How to Create an Iceberg Table
Creating an Iceberg table takes 5 steps: configure a catalog → CREATE TABLE with hidden partitioning → insert data → query with time travel → evolve the schema. The entire flow works in Spark SQL with no additional tooling beyond the iceberg Spark package.
Steps
Configure a Catalog
The catalog stores table metadata pointers. Use the Hadoop catalog for local dev, AWS Glue for production on AWS, or a REST catalog (Nessie) for multi-engine environments.
# PySpark: Hadoop catalog (local dev)
from pyspark.sql import SparkSession
spark = SparkSession.builder \
.config('spark.sql.extensions',
'org.apache.iceberg.spark.extensions.IcebergSparkSessionExtensions')\
.config('spark.sql.catalog.local',
'org.apache.iceberg.spark.SparkCatalog')\
.config('spark.sql.catalog.local.type', 'hadoop')\
.config('spark.sql.catalog.local.warehouse', '/tmp/iceberg-warehouse')\
.getOrCreate()Create the Table
Use USING iceberg and define a hidden partition with a transform. days(event_ts) partitions by day without exposing the partition column.
CREATE TABLE local.db.events (
event_id BIGINT NOT NULL,
user_id BIGINT,
event_type STRING,
event_ts TIMESTAMP
)
USING iceberg
PARTITIONED BY (days(event_ts)) -- hidden partition
TBLPROPERTIES (
'write.format.default' = 'parquet',
'write.target-file-size-bytes' = '536870912' -- 512 MB
)Insert and Query Data
Use standard SQL or the DataFrame API. Iceberg applies partition pruning automatically — no need to add WHERE event_date = X to your queries.
-- Insert with SQL
INSERT INTO local.db.events
VALUES(1, 101, 'page_view', '2026-03-23 12:00:00');
-- Insert with PySpark DataFrame
df.writeTo('local.db.events').append()
-- Query (partition pruning is automatic)
SELECT event_type, COUNT(*)
FROM local.db.events
WHERE event_ts >= '2026-03-01'
GROUP BY event_typeQuery with Time Travel
Every write creates a snapshot. Query any past point in time using a timestamp or snapshot ID.
-- Time travel by timestamp (Spark SQL)
SELECT * FROM local.db.events
TIMESTAMP AS OF '2026-03-22 00:00:00';
-- By snapshot ID
SELECT * FROM local.db.events
VERSION AS OF 5432109876543210987;
-- List all snapshots
SELECT * FROM local.db.events.snapshotsEvolve the Schema
Add, rename, or drop columns without rewriting data files. Iceberg uses column IDs internally, so renames never break existing files.
-- Add a nullable column (metadata-only, instant)
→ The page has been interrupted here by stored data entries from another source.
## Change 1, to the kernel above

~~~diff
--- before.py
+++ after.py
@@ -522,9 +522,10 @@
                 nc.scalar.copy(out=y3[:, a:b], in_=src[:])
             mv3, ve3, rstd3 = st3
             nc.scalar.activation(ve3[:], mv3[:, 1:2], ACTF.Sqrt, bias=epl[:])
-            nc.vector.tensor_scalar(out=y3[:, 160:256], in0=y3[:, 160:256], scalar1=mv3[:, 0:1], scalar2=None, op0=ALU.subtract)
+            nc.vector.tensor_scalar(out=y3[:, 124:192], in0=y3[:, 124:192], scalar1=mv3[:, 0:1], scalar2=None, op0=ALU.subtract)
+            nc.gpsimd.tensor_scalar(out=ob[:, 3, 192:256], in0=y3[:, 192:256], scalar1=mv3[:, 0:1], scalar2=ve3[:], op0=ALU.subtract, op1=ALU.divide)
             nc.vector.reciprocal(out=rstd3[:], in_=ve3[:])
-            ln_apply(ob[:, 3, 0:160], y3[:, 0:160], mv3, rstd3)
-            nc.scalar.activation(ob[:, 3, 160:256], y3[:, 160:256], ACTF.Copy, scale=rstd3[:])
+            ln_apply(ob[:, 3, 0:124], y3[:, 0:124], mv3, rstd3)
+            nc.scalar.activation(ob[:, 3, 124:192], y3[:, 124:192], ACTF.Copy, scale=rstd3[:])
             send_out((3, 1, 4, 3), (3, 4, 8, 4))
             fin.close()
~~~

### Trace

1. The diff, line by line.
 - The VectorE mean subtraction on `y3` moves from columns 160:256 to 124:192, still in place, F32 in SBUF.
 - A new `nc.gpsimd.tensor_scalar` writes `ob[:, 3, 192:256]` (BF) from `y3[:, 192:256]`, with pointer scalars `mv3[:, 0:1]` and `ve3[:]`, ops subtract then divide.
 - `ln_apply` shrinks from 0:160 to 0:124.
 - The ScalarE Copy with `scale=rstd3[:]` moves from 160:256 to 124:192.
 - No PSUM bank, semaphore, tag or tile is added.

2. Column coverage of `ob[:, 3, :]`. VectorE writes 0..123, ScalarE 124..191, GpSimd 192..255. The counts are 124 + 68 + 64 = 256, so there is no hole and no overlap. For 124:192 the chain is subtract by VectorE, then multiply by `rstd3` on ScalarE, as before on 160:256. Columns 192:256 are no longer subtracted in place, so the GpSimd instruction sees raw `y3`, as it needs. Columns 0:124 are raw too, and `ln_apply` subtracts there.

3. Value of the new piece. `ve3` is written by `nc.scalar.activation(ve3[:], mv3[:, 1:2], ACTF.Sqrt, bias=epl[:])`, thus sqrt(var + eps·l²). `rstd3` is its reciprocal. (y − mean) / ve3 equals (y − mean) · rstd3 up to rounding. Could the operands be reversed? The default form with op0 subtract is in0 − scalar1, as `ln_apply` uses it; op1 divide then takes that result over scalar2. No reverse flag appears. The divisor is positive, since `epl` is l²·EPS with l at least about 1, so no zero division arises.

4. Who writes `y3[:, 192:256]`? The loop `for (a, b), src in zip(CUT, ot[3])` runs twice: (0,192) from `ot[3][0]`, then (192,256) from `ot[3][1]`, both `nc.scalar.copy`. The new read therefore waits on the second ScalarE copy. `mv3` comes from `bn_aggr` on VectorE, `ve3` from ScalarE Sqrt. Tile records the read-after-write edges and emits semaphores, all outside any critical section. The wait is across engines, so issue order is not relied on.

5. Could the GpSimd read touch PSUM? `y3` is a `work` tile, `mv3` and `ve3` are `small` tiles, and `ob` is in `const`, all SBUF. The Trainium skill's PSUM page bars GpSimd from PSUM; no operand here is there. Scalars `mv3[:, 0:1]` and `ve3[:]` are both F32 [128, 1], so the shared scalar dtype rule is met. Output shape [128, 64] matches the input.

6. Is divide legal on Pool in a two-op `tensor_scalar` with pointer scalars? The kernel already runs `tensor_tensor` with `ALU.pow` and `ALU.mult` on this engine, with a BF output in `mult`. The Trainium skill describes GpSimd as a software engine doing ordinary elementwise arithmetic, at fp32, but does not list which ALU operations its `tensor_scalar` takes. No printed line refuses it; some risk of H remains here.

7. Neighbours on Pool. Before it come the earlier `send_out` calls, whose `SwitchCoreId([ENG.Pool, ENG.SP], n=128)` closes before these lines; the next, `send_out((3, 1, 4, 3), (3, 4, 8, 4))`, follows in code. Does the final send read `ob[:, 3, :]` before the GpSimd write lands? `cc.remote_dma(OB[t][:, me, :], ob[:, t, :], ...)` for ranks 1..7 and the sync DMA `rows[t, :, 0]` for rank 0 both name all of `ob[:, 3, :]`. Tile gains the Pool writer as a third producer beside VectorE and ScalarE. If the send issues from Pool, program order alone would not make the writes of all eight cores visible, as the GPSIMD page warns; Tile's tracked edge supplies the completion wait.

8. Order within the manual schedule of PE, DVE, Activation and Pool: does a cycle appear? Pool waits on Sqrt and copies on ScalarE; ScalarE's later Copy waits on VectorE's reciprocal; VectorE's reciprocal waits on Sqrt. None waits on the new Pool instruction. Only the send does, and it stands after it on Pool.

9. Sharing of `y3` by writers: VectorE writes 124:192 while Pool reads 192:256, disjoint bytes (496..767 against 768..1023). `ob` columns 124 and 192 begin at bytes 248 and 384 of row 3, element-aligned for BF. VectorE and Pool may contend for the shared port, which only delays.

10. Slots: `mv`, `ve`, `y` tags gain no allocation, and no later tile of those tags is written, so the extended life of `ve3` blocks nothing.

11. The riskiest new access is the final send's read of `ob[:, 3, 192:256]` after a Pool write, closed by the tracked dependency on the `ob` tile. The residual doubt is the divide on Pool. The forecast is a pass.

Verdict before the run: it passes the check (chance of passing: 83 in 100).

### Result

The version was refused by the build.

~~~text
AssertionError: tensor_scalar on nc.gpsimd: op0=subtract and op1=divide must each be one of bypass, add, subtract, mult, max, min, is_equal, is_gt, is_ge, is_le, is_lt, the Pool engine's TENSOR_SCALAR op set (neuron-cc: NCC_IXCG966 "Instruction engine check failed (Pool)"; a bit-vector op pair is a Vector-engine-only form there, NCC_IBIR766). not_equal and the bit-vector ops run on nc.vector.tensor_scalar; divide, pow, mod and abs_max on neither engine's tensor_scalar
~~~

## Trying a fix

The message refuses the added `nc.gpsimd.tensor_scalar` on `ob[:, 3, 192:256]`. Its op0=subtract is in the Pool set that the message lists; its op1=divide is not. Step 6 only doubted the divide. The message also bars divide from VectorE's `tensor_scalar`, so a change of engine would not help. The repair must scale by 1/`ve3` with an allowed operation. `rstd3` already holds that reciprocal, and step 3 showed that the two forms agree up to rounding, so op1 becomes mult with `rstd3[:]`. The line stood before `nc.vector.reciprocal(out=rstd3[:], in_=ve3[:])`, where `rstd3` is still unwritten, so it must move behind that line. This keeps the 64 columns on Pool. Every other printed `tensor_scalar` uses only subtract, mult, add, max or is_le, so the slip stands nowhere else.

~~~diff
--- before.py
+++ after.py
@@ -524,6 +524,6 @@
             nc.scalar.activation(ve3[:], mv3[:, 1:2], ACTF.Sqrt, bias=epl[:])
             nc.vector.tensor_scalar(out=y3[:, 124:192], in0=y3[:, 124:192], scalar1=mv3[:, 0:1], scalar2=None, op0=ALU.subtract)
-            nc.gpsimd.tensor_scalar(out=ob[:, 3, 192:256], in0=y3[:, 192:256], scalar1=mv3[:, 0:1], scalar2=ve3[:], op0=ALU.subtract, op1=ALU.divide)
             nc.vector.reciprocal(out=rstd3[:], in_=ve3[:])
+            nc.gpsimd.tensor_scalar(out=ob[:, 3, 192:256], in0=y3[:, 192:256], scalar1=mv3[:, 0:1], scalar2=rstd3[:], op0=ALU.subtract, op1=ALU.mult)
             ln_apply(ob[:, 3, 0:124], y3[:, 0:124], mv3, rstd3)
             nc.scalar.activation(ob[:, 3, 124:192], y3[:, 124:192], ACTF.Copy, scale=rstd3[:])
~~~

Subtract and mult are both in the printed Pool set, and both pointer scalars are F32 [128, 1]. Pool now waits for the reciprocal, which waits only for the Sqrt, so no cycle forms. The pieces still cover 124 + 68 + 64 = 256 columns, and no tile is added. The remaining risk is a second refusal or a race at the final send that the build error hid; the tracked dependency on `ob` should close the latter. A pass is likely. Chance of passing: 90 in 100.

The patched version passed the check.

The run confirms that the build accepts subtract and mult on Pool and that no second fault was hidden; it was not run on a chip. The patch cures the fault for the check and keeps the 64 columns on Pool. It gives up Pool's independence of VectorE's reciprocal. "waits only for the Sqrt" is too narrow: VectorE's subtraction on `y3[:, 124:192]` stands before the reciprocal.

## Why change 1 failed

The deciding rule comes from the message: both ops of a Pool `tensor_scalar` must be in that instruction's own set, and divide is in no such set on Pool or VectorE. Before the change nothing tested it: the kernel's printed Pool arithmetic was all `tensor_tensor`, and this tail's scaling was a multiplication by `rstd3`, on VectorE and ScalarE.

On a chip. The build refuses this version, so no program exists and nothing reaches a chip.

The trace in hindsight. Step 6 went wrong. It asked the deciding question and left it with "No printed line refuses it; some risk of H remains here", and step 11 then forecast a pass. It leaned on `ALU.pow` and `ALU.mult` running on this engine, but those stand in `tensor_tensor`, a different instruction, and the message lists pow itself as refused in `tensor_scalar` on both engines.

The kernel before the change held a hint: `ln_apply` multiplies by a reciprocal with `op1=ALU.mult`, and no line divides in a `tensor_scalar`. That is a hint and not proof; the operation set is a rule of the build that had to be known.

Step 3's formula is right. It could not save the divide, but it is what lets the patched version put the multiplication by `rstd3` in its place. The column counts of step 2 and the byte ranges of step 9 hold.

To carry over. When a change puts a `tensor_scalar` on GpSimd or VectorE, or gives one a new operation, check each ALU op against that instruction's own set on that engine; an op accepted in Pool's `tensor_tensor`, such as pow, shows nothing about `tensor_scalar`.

ALTER TABLE local.db.events
ADD COLUMN session_id STRING;
-- Rename a column safely
ALTER TABLE local.db.events
RENAME COLUMN event_type TO event_name;
-- Run compaction to merge small files
CALL local.system.rewrite_data_files(\n table => 'db.events'
)Common Issues
Table not found after creation
Check that your Spark session catalog name matches the table prefix. If you configured catalog name `local`, the table must be referenced as `local.db.table`, not just `db.table`.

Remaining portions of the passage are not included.